Os imponentes avanços tecnológicos, longe de abrirem as portas para a equidade e a ampliação de horizontes, têm sido transformados em instrumentos sofisticados para manipulação, controle e geração de lucros para poucos.

Não há dúvidas de que o mundo precisa de mudanças profundas. A insatisfação popular generalizada em relação à falta de respostas do sistema atual é evidente. Repetem-se slogans e promessas que, na melhor das hipóteses, apenas amenizam alguns abusos, sem alterar minimamente a estrutura geral de violência e apropriação.

No campo político, o cenário aponta, com algumas poucas variações reformistas, para uma deriva momentânea à direita e o avanço de retrocessos. No âmbito socioeconômico, o poder concentrou-se em grandes corporações e fundos de investimento, cujos objetivos estão em total oposição à distribuição harmoniosa da riqueza. No plano internacional, a velha ordem imperial resiste à sua queda, intensificando conflitos armados, guerras e genocídios, comprometendo qualquer possibilidade de desenvolvimento humano em vastas regiões do planeta.

O agravamento dos ecossistemas e as mudanças climáticas são inegáveis. A miséria e a violência forçam grandes contingentes de pessoas a migrarem em busca de uma saída, mas encontram, ao cruzar essas fronteiras, mais exploração e discriminação.

Os avanços tecnológicos, que poderiam ser instrumentos de progresso humano, têm sido usados para manipulação e controle. Embora o planeta esteja interconectado, a desigualdade entre os seres humanos cresce, a solidão torna-se uma realidade sufocante e a saúde mental deteriora-se em várias regiões e segmentos sociais.

As novas gerações crescem em meio a um cenário de desencanto, incerteza e um futuro sem perspectivas. Essas condições alimentam explosões catárticas que acabam se dissipando devido à repressão sistêmica, à desarticulação e à ausência de utopias comuns, além do desvio intencional do poder, que esvazia e enfraquece qualquer impulso transformador.

É evidente que a vida em sociedade exige mudanças profundas, um salto de qualidade que nenhum programa superficial será capaz de substituir. Entretanto, mesmo diante dessa necessidade, há uma tendência à conservação de estruturas conhecidas, motivada pelo medo da instabilidade provocada pelas mudanças e pela busca de símbolos de pertencimento e proteção.

As antigas vias de mudança e os desafios atuais

Hoje, as antigas vias de transformação parecem não ser mais eficazes. Levantes armados, golpes de Estado e até mesmo o apoio a partidos ou facções políticas assemelham-se a peças arqueológicas.

Da mesma forma, as tentativas de transformação dentro das fronteiras nacionais enfrentam desafios impostos pela interpenetração de influências externas, pela diversidade interna de identidades reprimidas e pela formação de blocos supranacionais.

Qual seria, então, o caminho para uma evolução e revolução planetária?
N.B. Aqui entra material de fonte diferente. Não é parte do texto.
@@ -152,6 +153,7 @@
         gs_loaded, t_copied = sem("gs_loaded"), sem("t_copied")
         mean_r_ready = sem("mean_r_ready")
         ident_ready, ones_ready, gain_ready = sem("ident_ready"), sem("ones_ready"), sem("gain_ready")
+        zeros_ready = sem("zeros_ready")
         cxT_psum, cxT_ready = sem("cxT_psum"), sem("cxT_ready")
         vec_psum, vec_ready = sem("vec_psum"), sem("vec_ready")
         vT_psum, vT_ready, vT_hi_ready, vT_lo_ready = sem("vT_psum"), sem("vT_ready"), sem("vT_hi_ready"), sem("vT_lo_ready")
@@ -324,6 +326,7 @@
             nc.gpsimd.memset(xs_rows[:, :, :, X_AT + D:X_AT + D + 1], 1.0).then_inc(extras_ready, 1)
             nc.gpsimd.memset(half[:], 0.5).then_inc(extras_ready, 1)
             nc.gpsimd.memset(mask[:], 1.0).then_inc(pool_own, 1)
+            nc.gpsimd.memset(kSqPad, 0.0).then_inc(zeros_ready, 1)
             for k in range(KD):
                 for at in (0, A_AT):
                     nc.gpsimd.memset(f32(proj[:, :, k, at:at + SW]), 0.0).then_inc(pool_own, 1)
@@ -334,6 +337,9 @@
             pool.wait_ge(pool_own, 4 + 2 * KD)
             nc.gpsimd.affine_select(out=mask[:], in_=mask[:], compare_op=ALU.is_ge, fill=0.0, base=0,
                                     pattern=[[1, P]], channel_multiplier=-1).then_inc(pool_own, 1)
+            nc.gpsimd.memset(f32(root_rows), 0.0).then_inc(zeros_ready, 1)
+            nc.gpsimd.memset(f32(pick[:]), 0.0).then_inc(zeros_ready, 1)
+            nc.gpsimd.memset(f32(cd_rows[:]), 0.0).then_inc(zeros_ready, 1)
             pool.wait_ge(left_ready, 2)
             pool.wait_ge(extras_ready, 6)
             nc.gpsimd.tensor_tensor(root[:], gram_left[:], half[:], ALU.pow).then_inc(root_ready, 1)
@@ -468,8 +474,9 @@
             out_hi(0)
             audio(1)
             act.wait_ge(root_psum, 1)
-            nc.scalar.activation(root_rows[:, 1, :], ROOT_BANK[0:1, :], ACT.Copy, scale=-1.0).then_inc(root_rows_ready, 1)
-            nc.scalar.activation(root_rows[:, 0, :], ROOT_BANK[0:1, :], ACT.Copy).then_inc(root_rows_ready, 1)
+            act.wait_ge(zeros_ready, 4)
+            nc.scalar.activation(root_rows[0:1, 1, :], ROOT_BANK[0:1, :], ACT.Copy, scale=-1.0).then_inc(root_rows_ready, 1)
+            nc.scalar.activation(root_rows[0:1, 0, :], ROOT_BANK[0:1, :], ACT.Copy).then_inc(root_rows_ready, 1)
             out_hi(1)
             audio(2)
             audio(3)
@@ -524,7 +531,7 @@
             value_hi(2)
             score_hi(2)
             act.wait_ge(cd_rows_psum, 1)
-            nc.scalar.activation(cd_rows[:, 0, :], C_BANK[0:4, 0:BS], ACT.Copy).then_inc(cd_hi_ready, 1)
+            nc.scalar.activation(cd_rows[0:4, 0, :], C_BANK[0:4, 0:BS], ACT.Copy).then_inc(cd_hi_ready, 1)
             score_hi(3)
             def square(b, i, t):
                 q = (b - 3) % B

Qual seria o objetivo e como alcançar uma transformação triunfal?

A conquista cultural profunda

A história demonstra que mudanças sistêmicas estão profundamente ligadas a avanços culturais, que se enraízam na consciência humana para sustentar o surgimento de novos momentos históricos.

A transmissão de conhecimento e informação tem sido a base de transformações duradouras, ampliando o horizonte conhecido e inspirando a humanidade a alcançar grandes realizações. Assim como os mitos heroicos, que moldaram destinos e impulsionaram gerações, esses fatores continuam a desempenhar um papel essencial na construção de mudanças significativas.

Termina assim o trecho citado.